とはいえ、猪瀬直樹副知事が取り上げたことに対し、松山さんは、ツイッター上で怒りをぶちまけた。セックスシーンは一切ないのにと批判し、「スケープゴートされた時の為に、ブログやツイッターやmixiで、遺言書でも書いておくべきなのだろうか」と嘆いている。
実際に規制対象になるのは、11年7月1日以降に発売される漫画・アニメだ。しかし、都の青少年課では、「『奥サマは小学生』は、過去に出ているものですので、不健全図書指定にはできませんが、この漫画の表現に似た作品は、規制対象になりうるということです」と明かした。
ネット上では、この作品表現以外に、どんなものが規制されるのか特定しようという動きが出ている。
情報サイトでは、大手出版社から出ている漫画もいくつか挙がっている。

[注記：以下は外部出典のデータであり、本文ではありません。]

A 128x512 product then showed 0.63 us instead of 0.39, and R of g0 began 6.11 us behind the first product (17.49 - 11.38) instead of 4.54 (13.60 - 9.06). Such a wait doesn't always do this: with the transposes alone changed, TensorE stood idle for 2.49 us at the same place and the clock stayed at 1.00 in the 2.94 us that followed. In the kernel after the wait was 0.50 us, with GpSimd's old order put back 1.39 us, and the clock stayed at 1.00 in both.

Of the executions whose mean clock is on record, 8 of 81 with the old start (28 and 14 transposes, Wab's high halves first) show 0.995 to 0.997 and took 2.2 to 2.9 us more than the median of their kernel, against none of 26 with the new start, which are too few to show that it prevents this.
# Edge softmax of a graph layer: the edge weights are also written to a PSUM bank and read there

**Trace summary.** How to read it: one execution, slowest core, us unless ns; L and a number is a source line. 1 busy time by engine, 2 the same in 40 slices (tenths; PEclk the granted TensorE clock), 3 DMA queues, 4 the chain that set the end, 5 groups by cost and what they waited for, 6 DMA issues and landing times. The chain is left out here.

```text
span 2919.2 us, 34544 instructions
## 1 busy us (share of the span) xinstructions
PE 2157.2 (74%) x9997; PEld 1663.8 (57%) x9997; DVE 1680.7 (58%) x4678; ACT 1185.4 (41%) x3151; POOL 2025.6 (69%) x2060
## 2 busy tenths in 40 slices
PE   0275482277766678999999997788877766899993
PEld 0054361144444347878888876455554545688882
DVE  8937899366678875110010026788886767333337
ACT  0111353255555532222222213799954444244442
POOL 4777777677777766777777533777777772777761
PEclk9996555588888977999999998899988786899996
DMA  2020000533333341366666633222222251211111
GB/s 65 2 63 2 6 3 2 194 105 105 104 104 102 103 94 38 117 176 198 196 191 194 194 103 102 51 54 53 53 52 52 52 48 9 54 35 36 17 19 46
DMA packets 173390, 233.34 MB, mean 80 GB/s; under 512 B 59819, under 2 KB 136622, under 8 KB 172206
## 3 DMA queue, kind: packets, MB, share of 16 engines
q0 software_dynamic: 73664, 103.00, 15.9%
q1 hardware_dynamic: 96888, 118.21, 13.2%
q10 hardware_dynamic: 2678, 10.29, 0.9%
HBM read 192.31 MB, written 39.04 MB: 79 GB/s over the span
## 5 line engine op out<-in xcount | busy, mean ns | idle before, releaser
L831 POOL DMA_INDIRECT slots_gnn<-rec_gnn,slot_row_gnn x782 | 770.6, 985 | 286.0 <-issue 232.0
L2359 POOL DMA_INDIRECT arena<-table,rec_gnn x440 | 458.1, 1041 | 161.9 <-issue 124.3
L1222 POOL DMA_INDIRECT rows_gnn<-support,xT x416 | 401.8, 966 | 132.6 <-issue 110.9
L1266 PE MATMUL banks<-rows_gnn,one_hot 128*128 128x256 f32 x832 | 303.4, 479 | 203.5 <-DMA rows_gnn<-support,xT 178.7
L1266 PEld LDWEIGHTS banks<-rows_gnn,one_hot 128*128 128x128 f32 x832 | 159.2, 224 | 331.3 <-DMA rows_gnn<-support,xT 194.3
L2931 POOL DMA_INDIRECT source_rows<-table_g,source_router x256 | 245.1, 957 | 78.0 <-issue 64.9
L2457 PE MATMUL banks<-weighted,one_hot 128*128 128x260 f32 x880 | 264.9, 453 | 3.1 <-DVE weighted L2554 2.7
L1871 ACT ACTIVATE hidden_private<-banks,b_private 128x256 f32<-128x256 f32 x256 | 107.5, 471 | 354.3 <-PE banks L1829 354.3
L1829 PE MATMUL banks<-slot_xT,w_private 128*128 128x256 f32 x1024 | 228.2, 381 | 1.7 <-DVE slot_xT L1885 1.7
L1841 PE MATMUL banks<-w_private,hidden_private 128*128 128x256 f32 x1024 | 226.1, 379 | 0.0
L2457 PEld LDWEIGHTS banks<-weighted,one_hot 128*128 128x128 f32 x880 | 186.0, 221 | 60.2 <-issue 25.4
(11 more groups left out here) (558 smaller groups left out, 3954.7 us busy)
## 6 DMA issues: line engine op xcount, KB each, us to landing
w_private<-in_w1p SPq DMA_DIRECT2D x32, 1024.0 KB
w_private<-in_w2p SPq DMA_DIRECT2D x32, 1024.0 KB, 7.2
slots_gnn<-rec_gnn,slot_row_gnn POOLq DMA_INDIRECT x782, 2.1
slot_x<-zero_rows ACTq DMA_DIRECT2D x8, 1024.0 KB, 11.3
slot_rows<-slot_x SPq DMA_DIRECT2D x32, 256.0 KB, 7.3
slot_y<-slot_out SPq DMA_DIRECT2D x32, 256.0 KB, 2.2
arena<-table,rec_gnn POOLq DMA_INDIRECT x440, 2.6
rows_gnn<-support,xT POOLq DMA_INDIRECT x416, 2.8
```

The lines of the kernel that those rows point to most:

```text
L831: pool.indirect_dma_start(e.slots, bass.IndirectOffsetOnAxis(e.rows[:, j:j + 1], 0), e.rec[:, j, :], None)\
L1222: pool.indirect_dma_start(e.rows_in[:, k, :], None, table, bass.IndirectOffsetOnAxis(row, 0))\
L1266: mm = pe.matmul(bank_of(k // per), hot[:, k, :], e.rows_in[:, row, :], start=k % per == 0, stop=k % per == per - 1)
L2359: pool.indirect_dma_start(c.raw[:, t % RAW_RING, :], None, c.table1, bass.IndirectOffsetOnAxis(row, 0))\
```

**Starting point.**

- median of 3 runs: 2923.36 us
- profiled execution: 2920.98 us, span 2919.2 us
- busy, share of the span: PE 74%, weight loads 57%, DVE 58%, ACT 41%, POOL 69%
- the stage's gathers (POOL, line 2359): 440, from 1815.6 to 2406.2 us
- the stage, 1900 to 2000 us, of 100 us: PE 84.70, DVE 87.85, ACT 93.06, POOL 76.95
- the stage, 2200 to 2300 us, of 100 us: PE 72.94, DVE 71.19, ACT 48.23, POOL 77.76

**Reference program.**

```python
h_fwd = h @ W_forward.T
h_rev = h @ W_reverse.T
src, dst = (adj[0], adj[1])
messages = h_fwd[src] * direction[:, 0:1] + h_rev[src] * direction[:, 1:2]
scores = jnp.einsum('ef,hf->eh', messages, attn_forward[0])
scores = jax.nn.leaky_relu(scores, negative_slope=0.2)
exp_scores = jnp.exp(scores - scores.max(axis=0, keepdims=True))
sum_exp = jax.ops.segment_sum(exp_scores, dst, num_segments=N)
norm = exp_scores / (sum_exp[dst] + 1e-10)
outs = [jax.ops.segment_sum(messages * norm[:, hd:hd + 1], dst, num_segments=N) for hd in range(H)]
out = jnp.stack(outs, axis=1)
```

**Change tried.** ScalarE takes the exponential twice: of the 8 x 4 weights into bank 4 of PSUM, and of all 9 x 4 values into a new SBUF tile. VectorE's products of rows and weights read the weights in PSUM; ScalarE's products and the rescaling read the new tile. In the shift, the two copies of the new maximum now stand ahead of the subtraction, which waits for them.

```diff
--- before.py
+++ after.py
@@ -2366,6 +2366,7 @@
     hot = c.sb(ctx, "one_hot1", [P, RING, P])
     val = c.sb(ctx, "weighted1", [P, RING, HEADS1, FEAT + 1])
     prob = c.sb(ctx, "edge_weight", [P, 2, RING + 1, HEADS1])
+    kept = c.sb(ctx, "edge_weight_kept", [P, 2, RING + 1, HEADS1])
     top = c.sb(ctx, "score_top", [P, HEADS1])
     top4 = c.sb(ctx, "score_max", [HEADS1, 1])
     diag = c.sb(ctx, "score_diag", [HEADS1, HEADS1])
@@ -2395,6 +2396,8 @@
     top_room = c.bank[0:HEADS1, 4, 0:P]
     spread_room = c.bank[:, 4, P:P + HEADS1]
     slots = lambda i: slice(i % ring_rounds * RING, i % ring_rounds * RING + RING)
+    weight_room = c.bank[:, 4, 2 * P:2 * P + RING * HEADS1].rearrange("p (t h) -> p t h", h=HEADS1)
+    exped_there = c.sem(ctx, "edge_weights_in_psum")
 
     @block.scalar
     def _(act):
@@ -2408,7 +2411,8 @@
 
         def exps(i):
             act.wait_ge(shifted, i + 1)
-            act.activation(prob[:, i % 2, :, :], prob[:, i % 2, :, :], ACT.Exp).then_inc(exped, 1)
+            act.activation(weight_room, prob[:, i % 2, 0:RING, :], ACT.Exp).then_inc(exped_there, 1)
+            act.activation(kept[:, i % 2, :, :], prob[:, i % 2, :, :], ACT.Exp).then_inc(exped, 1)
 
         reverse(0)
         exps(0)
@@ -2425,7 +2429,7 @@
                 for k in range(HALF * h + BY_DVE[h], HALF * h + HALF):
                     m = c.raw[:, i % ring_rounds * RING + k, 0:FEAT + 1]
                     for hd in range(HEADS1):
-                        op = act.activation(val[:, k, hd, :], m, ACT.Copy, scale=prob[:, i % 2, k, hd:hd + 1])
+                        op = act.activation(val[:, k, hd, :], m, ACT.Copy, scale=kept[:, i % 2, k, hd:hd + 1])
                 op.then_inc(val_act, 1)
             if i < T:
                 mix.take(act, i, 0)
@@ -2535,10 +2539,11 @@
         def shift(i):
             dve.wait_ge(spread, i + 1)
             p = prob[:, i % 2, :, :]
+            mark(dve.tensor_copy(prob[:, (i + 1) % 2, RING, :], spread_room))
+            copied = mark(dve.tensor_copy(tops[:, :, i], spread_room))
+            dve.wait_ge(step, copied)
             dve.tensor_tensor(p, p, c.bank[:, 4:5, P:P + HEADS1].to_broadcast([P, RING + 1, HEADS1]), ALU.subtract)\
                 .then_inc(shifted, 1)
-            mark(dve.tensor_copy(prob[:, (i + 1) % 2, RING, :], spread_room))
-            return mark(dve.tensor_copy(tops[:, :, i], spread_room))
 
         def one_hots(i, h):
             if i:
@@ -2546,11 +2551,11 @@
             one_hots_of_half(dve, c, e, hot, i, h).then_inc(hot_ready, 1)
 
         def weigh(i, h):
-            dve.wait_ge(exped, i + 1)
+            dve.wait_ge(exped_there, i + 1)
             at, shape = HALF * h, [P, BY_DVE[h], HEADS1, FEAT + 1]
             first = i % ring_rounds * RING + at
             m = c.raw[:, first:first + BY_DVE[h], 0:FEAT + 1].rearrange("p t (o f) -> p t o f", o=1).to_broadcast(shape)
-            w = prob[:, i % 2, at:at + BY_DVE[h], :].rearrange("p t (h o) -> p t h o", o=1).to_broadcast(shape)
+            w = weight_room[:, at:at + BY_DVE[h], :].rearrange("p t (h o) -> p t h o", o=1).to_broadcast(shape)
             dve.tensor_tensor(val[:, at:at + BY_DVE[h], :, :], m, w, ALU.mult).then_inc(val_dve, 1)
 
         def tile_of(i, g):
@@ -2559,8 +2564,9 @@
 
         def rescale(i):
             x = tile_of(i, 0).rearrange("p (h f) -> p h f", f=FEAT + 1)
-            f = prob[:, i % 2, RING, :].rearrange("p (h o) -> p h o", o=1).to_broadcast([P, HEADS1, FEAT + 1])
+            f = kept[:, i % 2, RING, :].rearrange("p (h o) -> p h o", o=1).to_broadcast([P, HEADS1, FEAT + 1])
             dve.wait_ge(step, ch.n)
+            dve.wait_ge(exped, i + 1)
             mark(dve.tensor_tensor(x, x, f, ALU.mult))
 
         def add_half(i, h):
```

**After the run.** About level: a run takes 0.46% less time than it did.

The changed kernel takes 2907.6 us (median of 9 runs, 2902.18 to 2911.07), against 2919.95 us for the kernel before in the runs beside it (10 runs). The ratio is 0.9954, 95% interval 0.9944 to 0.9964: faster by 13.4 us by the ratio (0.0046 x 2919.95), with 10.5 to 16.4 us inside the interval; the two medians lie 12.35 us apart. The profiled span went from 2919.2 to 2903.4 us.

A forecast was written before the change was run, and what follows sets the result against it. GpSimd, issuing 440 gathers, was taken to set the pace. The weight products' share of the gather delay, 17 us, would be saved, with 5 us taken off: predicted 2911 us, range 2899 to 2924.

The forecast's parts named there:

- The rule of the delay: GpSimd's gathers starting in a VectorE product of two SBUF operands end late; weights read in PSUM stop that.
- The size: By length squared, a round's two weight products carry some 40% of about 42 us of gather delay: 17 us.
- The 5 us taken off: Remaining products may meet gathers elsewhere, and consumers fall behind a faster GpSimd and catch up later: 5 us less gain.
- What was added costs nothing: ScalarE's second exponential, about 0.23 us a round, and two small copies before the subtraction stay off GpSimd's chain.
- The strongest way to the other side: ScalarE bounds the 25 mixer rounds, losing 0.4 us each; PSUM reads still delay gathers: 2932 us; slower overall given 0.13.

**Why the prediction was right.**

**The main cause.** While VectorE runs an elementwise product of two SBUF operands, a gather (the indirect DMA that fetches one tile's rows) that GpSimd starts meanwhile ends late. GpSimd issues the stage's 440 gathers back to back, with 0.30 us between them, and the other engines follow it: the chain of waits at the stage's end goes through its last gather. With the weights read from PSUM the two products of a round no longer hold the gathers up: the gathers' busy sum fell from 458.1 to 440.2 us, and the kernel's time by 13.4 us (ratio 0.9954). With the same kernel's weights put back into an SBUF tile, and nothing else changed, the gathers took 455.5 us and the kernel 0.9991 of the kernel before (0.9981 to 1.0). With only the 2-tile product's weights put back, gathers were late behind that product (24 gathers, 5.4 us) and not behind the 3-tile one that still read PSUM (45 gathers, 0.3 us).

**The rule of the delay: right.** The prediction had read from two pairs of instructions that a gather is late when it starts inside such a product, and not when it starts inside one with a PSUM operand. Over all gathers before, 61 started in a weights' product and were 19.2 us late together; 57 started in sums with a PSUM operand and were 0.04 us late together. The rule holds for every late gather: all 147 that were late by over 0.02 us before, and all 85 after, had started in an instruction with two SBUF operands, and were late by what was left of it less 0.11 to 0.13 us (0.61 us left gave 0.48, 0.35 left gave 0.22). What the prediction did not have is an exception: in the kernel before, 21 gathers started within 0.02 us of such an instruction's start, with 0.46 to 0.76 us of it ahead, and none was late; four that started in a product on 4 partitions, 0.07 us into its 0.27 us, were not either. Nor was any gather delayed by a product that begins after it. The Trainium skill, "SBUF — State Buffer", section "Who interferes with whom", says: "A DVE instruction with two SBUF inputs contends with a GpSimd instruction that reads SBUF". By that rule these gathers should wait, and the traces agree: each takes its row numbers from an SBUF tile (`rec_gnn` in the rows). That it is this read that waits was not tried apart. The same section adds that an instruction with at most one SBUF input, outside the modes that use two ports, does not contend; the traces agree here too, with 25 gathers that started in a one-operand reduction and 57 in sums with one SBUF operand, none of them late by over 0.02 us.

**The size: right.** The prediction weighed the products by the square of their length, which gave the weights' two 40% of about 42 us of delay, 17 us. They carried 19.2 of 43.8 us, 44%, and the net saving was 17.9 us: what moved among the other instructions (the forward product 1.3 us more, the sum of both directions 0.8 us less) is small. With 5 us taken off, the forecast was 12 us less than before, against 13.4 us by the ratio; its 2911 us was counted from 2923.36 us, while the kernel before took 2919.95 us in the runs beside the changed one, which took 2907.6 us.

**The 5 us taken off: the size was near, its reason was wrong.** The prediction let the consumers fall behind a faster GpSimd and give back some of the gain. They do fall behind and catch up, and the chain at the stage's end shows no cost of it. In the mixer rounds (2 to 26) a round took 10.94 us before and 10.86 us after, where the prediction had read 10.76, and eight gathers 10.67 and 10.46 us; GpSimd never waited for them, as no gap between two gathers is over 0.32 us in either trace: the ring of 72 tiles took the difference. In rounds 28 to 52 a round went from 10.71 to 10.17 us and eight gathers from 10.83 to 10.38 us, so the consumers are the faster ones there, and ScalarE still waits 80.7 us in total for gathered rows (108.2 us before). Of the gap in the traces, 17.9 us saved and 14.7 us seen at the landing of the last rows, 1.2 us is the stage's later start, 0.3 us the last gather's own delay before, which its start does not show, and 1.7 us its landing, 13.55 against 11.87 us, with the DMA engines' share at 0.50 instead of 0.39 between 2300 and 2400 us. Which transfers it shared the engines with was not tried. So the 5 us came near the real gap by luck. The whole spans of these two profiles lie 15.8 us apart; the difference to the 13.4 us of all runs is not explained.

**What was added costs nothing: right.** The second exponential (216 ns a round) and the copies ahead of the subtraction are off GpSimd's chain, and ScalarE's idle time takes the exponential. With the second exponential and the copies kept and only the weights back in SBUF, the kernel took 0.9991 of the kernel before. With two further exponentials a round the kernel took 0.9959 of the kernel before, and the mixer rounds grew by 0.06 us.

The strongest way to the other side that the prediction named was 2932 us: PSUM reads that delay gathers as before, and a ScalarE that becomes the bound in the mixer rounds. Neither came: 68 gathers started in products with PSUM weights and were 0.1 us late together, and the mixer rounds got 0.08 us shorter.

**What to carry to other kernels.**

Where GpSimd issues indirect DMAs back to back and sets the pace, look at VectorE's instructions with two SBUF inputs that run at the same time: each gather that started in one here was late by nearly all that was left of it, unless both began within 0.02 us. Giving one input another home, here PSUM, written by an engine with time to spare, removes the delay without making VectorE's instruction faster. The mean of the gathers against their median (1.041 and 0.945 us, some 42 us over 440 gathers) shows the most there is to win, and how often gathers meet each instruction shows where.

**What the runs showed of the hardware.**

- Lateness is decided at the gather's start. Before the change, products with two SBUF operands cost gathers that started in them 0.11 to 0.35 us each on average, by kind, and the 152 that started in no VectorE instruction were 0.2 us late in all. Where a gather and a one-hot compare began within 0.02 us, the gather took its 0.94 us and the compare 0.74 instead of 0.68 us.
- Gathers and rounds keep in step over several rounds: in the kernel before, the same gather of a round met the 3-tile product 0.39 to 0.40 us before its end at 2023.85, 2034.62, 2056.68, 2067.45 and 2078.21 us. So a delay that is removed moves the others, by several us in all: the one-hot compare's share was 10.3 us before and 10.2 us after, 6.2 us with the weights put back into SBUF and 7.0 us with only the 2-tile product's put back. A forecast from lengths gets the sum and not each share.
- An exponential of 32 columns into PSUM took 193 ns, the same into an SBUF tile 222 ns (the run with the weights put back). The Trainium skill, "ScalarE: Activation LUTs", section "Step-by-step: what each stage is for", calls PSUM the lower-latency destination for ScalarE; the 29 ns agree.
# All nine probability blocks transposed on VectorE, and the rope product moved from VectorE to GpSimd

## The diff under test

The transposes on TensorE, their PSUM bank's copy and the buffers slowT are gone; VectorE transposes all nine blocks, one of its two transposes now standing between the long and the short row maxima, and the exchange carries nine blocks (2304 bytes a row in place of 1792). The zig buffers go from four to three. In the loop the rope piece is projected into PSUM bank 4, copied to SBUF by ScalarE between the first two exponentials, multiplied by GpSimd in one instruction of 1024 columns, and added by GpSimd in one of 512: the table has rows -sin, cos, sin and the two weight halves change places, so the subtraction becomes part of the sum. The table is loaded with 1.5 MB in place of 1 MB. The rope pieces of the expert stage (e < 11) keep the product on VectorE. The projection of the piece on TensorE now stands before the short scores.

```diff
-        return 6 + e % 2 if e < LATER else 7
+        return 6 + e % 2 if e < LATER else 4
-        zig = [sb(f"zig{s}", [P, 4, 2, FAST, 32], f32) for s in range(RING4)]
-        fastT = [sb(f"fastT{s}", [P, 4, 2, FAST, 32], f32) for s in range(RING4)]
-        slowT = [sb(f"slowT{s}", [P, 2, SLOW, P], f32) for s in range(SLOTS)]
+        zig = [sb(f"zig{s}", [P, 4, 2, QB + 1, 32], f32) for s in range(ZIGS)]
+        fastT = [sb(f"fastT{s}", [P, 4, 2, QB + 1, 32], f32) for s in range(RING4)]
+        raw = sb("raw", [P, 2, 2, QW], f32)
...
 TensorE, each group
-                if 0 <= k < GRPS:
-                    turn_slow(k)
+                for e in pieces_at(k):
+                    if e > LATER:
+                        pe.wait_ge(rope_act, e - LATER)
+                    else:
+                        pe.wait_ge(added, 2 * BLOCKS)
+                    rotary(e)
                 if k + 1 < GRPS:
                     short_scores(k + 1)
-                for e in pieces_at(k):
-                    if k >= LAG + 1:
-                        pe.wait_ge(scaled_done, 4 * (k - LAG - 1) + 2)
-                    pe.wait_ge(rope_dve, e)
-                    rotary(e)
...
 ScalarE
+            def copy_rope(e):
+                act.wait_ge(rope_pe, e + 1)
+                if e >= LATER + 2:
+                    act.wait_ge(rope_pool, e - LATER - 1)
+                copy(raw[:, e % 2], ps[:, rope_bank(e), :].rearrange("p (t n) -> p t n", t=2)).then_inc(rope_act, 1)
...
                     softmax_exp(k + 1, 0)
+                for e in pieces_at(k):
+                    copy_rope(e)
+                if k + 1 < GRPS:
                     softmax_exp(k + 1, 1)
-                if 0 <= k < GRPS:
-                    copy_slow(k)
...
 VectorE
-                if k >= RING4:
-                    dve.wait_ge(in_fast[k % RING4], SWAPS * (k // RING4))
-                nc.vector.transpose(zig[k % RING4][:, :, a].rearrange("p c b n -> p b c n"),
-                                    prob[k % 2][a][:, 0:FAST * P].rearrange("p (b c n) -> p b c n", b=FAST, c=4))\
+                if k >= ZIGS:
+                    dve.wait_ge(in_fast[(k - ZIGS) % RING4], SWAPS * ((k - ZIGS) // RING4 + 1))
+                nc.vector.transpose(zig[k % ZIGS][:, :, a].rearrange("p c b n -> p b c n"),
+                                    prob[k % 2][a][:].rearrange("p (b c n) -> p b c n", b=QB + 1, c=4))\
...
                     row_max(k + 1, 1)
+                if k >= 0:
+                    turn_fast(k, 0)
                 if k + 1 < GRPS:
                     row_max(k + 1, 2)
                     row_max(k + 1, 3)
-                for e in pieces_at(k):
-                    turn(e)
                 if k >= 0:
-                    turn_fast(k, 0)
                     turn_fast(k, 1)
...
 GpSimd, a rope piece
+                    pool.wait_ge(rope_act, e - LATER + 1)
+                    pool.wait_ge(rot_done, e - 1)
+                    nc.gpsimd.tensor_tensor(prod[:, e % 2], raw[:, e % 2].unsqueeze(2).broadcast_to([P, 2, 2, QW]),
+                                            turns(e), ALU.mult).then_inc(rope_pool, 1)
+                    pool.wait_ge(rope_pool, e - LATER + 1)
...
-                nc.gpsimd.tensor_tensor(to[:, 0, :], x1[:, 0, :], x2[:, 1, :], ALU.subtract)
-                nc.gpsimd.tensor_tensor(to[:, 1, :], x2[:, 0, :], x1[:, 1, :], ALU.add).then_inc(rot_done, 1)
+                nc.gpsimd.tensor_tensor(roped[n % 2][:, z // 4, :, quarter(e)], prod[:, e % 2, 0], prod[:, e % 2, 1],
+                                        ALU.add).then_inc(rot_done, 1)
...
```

そこでは、少女が乳首を相手にこすりつけていたり、下半身をもんだりする様子が生々しく描写されていた。
各出版社では、販売規制を巡って、戦々恐々としているようだ。
ある出版社の漫画雑誌編集者は、「レイプや近親相姦は名指しされていますので、新たな企画や作品づくりでは、それは避けたいと考えています。確かに、18歳以上なら販売できるのですが、売り場でゾーニングされていないので買えるじゃないか、と指摘されると困りますので」と明かす。別の出版社の漫画編集部でも、「うちはソフトH路線なんですが、今後は性描写を抑えめにしようと考えています。いくらでも拡大解釈が可能で、恣意的に運用されそうですからね」と言う。
ただ、条例があいまいだとして、角川書店と同様に、各社とも具体的な対策については決めかねている様子だ。